Worms, worms, glorious worms!

This blog post originally appeared on Peter's 'Fresh from the Field' blog on 19th January 2016.

I read with interest the headline “monster worms” have been found on the island of Rum off the west coast of Scotland – Malt whisky induced Anacondas I thought to myself!

They have indeed found some fairly huge earthworms having said that. These brutes measure up to forty centimetres (1.3 ft) long and weigh in at twelve and a half grams, rather than the more normal four or five grams.


Dr. Kevin Butt, who has been studying these worms, says that he believes they have blossomed due to rich soil and a lack of predators. Rum worms are bigger than average due to their remote, undisturbed location, with good quality soil and for the fact that the island also lacks predators such as badgers, moles, hedgehogs and foxes which would usually gobble the worms before they had chance to grow into monsters.
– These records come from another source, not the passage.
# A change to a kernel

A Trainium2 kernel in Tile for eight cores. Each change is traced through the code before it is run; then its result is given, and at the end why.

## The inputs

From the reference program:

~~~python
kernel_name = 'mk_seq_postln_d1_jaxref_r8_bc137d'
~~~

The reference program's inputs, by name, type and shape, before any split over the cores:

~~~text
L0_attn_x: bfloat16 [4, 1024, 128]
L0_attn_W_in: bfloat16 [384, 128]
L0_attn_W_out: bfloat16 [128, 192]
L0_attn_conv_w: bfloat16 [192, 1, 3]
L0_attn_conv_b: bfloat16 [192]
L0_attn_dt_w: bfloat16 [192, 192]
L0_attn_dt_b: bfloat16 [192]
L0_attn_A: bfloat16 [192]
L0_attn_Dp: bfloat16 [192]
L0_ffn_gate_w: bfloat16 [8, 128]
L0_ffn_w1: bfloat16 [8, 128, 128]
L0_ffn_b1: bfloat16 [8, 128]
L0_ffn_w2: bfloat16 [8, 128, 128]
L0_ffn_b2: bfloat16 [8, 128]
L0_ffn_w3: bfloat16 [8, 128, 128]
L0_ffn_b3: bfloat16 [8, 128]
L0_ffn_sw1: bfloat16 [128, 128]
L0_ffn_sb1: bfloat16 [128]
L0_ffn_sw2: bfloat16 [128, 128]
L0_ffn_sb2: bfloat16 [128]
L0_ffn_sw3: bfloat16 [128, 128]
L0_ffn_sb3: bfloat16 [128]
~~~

Unlike most animals, which stop growing once they reach an adult size, earthworms keep on growing if left to their own devices and can surprisingly live for at least 20 years or so if nothing eats them.
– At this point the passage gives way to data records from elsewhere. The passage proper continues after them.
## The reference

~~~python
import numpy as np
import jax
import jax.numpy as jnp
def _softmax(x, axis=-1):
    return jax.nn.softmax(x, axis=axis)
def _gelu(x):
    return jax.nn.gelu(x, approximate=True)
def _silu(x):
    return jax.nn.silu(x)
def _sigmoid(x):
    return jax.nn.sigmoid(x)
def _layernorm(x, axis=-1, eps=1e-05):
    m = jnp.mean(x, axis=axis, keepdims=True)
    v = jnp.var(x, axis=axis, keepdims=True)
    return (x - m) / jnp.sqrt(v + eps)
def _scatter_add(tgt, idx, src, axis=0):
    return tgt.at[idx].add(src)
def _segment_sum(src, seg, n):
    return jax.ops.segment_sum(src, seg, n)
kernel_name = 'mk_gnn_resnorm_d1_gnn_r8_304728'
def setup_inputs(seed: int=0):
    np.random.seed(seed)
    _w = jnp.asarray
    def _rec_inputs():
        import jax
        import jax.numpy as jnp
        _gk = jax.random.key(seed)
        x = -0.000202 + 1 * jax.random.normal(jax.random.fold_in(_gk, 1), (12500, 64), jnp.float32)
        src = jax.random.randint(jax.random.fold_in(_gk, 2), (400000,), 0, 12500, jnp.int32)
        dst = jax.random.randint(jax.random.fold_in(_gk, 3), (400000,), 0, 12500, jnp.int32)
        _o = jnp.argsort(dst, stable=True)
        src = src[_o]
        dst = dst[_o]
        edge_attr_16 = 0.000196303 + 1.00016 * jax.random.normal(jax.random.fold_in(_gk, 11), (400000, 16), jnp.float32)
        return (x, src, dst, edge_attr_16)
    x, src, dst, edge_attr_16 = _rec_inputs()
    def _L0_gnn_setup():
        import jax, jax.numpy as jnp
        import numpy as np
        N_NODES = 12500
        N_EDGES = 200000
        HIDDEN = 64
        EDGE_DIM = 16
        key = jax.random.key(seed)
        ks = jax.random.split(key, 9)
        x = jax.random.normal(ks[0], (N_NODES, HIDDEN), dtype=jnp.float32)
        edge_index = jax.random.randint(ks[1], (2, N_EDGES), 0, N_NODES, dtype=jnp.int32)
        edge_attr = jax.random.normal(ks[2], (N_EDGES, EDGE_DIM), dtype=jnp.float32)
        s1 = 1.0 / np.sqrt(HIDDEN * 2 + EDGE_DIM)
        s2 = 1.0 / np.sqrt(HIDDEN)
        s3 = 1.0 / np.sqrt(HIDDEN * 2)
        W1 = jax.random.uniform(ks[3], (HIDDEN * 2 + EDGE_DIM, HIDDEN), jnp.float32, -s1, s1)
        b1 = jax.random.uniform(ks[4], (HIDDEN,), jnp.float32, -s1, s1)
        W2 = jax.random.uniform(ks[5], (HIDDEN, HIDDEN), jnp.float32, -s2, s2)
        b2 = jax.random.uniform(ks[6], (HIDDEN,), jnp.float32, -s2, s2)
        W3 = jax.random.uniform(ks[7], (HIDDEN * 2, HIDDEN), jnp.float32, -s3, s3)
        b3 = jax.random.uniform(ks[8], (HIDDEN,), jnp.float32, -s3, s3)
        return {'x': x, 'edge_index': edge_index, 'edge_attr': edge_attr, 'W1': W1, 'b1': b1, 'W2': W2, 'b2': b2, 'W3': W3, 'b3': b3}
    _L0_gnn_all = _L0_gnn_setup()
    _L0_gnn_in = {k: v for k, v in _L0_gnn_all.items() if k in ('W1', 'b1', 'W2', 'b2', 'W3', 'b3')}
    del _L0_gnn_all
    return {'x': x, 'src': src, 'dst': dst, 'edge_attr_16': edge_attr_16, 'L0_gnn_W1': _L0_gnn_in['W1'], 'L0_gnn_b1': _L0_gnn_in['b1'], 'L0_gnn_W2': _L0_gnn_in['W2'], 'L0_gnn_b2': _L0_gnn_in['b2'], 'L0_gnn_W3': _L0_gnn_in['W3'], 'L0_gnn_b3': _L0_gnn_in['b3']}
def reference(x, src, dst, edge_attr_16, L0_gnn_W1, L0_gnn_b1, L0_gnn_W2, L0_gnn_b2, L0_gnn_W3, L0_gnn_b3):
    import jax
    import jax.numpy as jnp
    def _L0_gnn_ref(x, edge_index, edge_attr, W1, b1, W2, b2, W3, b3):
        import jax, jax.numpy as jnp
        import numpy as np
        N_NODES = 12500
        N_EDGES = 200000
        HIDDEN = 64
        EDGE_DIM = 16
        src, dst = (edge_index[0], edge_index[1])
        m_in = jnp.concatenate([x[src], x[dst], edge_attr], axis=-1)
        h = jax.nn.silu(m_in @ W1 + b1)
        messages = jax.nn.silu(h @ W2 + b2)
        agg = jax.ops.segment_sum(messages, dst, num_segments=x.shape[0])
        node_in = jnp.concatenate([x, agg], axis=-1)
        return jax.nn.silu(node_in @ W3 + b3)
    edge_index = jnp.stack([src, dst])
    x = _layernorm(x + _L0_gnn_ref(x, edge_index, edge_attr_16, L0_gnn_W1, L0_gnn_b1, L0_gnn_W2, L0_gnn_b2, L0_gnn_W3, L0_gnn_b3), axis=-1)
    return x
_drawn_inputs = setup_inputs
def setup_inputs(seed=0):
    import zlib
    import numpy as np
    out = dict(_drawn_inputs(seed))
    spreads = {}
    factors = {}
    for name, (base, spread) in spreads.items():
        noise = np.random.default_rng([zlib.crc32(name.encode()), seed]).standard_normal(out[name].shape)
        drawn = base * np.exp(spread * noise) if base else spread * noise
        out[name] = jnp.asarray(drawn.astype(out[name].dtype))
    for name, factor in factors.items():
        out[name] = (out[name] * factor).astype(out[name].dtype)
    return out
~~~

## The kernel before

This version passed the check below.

The spotlight has been turned onto earthworms lately, not just because of these giant Scottish ones, but also because of the important role that trillions of ordinary, humble worms play every day.
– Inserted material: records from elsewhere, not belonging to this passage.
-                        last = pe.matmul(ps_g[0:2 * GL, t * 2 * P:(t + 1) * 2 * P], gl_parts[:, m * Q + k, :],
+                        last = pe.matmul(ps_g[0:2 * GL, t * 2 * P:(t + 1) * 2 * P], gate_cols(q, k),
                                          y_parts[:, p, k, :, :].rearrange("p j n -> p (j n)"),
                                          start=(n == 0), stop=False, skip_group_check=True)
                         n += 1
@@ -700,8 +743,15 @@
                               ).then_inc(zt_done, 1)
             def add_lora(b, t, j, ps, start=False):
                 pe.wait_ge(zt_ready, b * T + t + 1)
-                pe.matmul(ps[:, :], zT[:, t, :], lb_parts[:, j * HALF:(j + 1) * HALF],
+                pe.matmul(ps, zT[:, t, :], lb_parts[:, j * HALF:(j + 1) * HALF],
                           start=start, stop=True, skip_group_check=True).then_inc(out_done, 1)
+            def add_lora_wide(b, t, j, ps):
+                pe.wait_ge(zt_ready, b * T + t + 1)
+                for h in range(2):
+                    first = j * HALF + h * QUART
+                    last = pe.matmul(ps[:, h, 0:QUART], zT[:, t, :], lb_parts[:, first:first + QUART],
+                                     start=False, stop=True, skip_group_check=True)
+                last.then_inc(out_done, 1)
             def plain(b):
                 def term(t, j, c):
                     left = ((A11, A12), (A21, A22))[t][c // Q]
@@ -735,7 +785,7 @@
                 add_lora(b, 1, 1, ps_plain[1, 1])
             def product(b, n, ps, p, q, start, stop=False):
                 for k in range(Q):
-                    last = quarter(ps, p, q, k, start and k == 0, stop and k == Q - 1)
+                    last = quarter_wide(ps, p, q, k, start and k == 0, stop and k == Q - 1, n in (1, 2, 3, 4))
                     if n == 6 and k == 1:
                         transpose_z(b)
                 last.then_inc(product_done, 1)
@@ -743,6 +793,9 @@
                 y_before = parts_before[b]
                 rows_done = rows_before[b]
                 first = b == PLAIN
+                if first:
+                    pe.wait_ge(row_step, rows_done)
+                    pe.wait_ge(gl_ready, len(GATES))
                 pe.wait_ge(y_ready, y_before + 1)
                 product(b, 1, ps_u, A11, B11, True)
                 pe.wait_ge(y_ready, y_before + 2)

I have said this before on this Blog – but it is worth repeating – “Darwin always stated that the earthworm was the most important species on the planet”.

It seems to have taken most of us an age to get around to realising this, and to learn more about this vital role that worms carry out.

One person who has known this for some time is our own GWCT soil specialist, Dr. Alistair Leake, who often quotes that research had shown an earthworm presence in soils of 400 per square metre could increase crop yields by up to 25%. They are also turning over the soil for me, without a penny being spent on diesel he often states, while grinning broadly!

Research has shown that earthworms boost plant growth by helping release nitrogen from the soil during their burrowing and feeding activities, which is otherwise locked away in soil organic matter or plant residue".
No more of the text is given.